The Ugly Truths in Hunter Biden’s book ‘Beautiful Things’

This is one of the many takeaways from Hunter’s book ‘Beautiful Things’ that appears on Tuesday.

Many people have already decided on Hunter, and others do not want to know anymore, but I think his first-hand version of drug addiction, tabloid culture and political madness is incredibly informative. This is one of those stories that you “think you know, but you have no idea”. Hunter’s big salaries to sit on the board of the Ukrainian natural gas company Burisma? He reveals that ‘Burisma’ has become a major asset to his ‘steepest addiction’ by providing cash for all the crack cocaine.

This is not the way we read about a child of the president. Hunter’s versions of drunken flexibility and crisp fresh oesys are downright narrow. And his memories of his brother – “wish you could know Beau” – are sad.

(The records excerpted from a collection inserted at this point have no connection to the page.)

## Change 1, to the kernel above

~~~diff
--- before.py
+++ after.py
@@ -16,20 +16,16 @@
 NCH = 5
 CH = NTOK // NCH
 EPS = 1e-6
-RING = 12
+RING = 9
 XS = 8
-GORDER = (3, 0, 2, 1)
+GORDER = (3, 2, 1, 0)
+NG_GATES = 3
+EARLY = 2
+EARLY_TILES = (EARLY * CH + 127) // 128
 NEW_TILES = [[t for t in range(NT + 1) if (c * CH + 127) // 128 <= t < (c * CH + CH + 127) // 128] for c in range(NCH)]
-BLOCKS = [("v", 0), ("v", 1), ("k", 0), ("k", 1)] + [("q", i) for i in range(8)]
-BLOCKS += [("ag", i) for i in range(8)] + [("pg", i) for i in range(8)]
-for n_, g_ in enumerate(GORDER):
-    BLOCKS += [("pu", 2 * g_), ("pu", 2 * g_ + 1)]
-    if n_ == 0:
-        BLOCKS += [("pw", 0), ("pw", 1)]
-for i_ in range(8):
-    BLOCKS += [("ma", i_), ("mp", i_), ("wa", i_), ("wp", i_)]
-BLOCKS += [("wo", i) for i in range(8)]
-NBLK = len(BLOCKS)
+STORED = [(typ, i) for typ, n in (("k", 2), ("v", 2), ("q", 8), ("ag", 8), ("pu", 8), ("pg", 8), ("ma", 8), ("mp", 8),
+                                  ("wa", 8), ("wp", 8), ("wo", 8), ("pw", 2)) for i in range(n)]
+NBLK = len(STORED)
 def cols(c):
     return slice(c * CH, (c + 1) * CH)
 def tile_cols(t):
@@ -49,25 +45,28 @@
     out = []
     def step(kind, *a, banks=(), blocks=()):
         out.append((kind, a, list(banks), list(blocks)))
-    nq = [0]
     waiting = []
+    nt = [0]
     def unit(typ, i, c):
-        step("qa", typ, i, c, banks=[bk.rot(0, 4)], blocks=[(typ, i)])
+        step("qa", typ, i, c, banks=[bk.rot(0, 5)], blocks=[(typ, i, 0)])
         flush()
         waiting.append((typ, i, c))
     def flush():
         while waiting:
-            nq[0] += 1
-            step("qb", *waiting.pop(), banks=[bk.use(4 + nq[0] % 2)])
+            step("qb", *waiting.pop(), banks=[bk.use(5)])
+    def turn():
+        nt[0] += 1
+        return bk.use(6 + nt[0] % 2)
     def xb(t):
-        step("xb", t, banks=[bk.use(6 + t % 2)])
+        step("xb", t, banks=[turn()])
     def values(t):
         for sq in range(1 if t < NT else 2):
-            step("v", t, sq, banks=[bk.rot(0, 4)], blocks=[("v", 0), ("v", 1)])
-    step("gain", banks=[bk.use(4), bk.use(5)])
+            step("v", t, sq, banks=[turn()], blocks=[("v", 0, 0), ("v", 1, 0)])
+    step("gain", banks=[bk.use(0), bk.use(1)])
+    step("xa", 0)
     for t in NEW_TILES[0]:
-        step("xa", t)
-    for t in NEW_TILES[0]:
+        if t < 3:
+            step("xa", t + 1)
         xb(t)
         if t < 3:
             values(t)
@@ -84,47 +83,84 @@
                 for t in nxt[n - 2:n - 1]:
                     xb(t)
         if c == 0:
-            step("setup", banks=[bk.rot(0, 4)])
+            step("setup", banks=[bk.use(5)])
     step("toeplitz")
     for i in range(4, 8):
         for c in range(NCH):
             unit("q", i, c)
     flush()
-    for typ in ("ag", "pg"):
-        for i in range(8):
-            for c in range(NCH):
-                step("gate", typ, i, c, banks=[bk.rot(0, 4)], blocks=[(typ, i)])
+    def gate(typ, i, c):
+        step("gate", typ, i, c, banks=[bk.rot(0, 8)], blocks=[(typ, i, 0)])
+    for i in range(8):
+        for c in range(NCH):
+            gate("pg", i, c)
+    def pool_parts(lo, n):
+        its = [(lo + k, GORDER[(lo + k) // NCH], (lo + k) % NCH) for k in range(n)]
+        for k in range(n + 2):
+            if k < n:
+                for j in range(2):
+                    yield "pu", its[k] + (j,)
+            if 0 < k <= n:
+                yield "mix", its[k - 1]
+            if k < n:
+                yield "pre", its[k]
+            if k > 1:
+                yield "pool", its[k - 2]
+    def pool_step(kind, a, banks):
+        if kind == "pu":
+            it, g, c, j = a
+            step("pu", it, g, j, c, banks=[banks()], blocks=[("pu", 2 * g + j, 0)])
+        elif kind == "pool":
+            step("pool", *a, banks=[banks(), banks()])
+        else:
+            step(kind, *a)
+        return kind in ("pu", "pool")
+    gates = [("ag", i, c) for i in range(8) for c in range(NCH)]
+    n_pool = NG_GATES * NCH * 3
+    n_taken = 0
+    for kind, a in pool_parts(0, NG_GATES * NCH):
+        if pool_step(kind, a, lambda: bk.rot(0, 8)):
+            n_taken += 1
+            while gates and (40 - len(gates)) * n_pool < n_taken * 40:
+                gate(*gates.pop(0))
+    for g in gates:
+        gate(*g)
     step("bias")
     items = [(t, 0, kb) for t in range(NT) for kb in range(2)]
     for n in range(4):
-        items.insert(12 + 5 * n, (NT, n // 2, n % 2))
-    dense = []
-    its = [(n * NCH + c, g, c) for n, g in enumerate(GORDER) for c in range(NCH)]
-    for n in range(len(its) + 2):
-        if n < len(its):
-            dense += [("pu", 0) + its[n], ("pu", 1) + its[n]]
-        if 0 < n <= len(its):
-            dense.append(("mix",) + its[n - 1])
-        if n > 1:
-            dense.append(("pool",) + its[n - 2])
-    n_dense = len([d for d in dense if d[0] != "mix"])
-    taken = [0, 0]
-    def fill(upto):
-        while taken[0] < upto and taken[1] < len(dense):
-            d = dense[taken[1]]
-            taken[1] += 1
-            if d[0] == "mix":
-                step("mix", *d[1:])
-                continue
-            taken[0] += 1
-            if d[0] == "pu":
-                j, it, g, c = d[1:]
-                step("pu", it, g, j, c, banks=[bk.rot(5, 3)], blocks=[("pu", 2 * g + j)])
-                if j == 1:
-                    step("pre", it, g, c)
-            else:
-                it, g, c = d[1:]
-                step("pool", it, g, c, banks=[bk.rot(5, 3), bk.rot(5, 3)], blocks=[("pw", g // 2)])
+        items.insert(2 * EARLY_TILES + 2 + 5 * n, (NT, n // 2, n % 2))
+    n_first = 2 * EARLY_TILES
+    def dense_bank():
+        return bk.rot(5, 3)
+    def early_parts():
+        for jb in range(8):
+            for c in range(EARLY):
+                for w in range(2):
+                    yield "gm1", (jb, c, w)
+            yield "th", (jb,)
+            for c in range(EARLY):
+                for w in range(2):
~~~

So far, most book reviews have been fairly positive. Publishers Weekly says its “courageous self-esteem makes the despair of drug abuse devastatingly palpable.” Books Mark has other reviews here. Like the Seija Rankin of Entertainment Weekly, I was struck by the scenes his father was involved in: “The result is, purposefully or not, a portrait of our current president as the ultimate patriarch.”
It’s also a portrayal of addiction as ‘really the biggest equalizer in this country’, as CNN’s Kate Bennett told me after we both read the book. “This is the one thing that really got President Biden on his knees.” Read Bennett’s review here.

“Where’s Hunter?”

Chapter after chapter places the “Where’s Hunter?” heckling in a whole new context. Some boosters of the book, such as Stephen King, have applied it to promote ‘Beautiful Things’. King wrote, “Where is Hunter? The answer is that he is in this book, the good, the bad, and the beautiful.”

But the investigation into what pro-Trump media scribes sometimes call the ‘Biden crime family’ continues to this day, and Hunter admits it in the book. Regarding his Burisma role, which was at the heart of President Trump’s first indictment, he wrote: “I have done nothing unethical, and have never been charged with wrongdoing. In our current political environment, I do not believe that ‘ would make a difference if I took that seat or not.I would be attacked anyway.What I believe in this current climate is that it will not matter what I did or not.The attacks were not meant for me was meant to hurt my father. ‘Yet he says, looking back, for optical reasons, he would not take the board again.

Here’s where Hunter is

Hunter appeared on ‘CBS Sunday Morning’, then on Monday’s CBS This Morning ‘and’ Morning Edition ‘of NPR. He also recorded an in-depth interview for Marc Maron’s podcast. Maron said in his introduction that he sees Hunter as a ‘whip boy by the right-wing press’ and is not very interested in talking to him. But then he read the book and wondered what it was like to be caricatured and demonized: “How does one deal, let alone a drug addict trying to stay clean?”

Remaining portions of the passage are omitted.